The Late Devonian Elwell Formation is part of a late Paleozoic island-arc assemblage exposed in the northern Sierra Nevada, California. In the 10-km interval from Mount Elwell (Plumas County) to Packer Lake (Sierra County), it consists largely of numerous andesitic sills interleaved with phosphatic radiolarian chert and turbidity-current and debris-flow deposits. Peperite, formed by interaction of intrusive andesitic magma and still-moist, incompletely lithified “chert” not far beneath the sea floor, occurs sparingly. The whole assemblage was thoroughly recrystallized (greenschist-facies regional metamorphism) during the Late Jurassic Nevadan orogeny.

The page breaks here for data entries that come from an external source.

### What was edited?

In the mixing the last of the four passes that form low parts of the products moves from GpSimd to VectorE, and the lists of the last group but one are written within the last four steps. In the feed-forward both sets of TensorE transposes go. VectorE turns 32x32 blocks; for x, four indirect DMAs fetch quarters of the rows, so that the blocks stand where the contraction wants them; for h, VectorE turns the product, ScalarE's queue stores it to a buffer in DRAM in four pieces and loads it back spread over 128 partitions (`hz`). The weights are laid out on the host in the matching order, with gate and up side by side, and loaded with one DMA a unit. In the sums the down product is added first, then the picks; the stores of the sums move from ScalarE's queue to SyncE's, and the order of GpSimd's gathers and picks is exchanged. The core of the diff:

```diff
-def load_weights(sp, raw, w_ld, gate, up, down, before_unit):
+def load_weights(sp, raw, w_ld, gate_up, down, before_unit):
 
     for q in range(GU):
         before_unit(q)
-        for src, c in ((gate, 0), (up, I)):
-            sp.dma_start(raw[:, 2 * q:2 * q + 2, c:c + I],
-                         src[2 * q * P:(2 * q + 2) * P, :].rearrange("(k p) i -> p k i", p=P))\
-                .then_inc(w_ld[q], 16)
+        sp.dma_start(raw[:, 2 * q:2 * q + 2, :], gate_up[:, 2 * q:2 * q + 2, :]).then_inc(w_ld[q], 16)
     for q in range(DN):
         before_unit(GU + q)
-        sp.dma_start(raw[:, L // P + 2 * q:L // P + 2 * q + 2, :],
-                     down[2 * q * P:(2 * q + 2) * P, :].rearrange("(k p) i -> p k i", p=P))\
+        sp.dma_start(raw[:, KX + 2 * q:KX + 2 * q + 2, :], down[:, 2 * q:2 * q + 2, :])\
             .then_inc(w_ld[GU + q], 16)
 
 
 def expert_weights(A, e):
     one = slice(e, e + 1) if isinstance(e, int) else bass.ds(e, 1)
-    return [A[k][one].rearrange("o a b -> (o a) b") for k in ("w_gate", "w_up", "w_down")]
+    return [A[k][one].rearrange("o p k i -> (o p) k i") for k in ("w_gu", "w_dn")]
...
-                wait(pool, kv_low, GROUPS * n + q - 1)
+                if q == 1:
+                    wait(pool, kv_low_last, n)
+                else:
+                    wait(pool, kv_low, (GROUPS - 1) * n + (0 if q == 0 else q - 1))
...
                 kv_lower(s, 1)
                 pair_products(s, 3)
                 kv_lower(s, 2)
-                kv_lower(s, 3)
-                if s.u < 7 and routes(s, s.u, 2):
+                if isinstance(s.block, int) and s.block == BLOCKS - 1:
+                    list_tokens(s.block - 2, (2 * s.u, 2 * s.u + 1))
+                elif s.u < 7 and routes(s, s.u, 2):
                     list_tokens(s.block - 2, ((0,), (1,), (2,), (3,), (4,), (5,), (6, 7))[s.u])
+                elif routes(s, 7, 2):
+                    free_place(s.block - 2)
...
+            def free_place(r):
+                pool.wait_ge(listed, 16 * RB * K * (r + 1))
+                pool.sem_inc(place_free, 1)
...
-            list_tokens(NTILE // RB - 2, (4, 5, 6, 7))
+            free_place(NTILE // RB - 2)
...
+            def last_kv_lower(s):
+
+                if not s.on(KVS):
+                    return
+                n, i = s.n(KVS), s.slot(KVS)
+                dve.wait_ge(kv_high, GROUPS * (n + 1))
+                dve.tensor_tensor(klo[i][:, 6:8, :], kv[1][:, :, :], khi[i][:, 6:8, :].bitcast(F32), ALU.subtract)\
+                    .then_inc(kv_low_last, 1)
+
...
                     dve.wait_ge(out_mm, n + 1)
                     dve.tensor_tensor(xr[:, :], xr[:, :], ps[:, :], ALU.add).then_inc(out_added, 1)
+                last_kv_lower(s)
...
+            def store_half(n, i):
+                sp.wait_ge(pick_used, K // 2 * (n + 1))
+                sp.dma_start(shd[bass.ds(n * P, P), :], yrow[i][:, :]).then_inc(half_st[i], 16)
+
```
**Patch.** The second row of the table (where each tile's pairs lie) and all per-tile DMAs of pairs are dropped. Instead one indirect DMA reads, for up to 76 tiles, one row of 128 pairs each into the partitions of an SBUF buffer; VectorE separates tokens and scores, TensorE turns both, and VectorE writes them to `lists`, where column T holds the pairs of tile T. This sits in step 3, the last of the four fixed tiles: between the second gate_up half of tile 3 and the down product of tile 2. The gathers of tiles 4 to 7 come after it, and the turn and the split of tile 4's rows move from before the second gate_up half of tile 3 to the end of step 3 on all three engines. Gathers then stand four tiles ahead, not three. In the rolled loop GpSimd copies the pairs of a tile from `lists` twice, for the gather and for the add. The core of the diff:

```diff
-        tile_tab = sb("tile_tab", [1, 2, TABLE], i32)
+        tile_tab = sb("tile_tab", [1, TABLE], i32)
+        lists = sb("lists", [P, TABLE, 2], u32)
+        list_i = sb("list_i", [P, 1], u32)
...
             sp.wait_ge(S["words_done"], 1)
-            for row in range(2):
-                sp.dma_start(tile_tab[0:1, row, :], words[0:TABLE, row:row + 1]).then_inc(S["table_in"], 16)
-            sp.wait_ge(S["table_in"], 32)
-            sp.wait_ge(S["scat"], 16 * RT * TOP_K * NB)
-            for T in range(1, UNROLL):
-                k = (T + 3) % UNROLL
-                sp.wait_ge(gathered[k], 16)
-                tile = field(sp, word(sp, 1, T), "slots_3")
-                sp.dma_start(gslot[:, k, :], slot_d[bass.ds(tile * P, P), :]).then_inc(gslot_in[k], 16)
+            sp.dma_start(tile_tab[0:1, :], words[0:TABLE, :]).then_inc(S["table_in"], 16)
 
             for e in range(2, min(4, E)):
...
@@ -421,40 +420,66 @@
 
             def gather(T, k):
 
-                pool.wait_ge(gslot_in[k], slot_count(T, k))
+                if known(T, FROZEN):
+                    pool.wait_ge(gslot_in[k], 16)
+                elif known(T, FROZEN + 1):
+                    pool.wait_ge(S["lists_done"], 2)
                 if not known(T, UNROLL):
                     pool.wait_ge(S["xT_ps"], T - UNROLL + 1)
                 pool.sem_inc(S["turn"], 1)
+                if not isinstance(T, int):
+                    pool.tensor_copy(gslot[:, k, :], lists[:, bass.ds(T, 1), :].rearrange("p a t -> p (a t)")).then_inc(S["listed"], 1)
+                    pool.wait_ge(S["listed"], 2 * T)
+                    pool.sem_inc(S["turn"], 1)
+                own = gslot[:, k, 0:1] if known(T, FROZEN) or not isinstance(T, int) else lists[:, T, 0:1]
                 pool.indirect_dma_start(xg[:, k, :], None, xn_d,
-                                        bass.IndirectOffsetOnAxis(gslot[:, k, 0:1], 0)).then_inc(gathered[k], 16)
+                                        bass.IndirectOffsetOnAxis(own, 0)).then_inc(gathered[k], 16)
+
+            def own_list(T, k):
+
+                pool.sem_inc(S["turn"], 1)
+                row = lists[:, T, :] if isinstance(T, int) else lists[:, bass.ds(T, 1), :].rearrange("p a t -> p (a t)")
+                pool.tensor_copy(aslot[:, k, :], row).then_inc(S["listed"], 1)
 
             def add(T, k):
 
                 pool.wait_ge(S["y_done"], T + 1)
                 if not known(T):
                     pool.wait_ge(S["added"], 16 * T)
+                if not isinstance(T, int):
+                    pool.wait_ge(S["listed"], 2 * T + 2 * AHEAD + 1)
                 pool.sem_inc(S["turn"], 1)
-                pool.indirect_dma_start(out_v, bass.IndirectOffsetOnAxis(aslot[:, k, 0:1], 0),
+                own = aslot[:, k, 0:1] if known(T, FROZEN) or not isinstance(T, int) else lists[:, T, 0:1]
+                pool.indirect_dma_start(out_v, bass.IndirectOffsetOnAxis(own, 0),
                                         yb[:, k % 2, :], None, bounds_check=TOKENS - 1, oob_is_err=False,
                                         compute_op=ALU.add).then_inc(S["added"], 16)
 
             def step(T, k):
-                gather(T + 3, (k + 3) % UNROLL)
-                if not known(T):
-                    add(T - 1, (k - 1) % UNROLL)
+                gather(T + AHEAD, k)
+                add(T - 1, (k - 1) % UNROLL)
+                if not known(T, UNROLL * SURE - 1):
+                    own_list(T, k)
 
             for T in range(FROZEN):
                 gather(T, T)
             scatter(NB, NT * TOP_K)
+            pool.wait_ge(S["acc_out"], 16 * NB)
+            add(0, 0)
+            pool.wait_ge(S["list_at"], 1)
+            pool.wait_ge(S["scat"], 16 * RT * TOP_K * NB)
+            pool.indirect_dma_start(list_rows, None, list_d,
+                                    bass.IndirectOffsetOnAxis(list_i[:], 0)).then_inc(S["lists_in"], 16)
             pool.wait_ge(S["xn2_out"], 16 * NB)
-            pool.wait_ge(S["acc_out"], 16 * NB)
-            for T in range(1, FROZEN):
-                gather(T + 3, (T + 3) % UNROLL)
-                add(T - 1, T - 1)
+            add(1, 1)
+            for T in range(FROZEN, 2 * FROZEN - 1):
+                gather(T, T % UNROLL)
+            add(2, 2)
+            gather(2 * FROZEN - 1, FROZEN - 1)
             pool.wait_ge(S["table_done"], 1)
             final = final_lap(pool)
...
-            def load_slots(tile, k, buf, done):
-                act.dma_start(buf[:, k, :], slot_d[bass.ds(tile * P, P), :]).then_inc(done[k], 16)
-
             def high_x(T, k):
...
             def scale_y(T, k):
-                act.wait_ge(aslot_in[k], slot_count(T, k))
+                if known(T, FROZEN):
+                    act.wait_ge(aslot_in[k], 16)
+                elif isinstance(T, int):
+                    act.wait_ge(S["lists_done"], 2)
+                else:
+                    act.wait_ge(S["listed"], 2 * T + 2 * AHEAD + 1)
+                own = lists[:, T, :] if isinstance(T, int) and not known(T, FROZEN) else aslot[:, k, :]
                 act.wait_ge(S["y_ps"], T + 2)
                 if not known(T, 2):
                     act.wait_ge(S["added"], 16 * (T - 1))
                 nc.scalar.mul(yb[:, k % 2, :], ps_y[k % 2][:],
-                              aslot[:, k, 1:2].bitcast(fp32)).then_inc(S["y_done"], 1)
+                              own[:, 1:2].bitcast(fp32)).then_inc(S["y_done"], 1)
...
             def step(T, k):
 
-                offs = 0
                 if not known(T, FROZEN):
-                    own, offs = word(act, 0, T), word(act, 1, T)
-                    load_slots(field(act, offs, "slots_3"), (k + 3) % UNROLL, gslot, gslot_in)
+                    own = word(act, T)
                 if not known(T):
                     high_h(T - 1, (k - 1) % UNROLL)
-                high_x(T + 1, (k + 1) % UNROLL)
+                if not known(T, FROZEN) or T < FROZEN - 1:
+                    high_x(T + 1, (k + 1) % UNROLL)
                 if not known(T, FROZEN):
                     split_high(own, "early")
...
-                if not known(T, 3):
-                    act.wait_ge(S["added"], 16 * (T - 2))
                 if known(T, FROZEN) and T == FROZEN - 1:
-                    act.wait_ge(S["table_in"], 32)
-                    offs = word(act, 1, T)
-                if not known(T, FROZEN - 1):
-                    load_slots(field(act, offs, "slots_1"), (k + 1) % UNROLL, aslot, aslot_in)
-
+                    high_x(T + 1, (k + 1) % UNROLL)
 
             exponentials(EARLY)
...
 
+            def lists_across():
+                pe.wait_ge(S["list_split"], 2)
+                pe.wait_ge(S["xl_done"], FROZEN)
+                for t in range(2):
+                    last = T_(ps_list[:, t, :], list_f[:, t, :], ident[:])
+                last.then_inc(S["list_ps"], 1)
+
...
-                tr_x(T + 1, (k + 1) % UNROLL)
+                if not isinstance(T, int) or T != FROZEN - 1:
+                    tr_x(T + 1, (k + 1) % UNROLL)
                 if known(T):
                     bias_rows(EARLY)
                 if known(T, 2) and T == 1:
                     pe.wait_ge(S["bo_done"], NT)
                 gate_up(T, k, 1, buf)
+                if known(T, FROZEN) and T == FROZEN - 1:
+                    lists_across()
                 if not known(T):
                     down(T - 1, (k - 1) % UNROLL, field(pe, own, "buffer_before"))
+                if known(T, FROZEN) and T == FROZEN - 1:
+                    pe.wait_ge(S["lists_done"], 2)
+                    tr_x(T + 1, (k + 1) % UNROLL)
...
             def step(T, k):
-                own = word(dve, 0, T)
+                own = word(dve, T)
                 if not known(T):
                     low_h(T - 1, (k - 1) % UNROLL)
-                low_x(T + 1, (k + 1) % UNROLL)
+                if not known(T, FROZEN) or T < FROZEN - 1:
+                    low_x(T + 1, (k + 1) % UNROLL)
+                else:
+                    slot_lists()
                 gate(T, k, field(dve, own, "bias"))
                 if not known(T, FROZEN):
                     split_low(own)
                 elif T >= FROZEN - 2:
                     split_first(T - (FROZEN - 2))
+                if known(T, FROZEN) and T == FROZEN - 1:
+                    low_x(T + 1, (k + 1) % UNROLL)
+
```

The phosphatic chert is composed of white, fluorapatite-rich lenses and nodules enclosed in a black matrix consisting of microgranular quartz and carbonaceous material (probably graphite). Radiolaria (family Entactiniidae) are so abundant that the chert is thought to have originated as radiolarian ooze. The phosphatic lenses and nodules probably formed by direct inorganic precipitation of fluorapatite from pore water within decaying radiolarians at the sediment-water interface.
The andesitic sills are generally aphyric and aphanitic; original textures varied from hyalopilitic in sill interiors to pilotaxitic at sill margins. The andesite was charged with plagioclase (now albite) microlites, and quench morphologies occur where sills intruded the wettest “chert.” Relatively thick sills commonly display columnar structure, whereas a few originally more viscous sills are flow laminated. The top of a sill emplaced essentially at the sediment-water interface is pillowed. Many sills bear xenoliths of phosphatic chert, and scarce quartz megacrysts (evidently derived from the underlying, dacitic Sierra Buttes Formation) appear nearly everywhere. Concentrations of major-element oxides and immobile trace elements indicate that the andesite originated as part of the tholeiitic rock association of island arcs; rare-earth–abundance patterns are particularly diagnostic of this paleotectonic setting.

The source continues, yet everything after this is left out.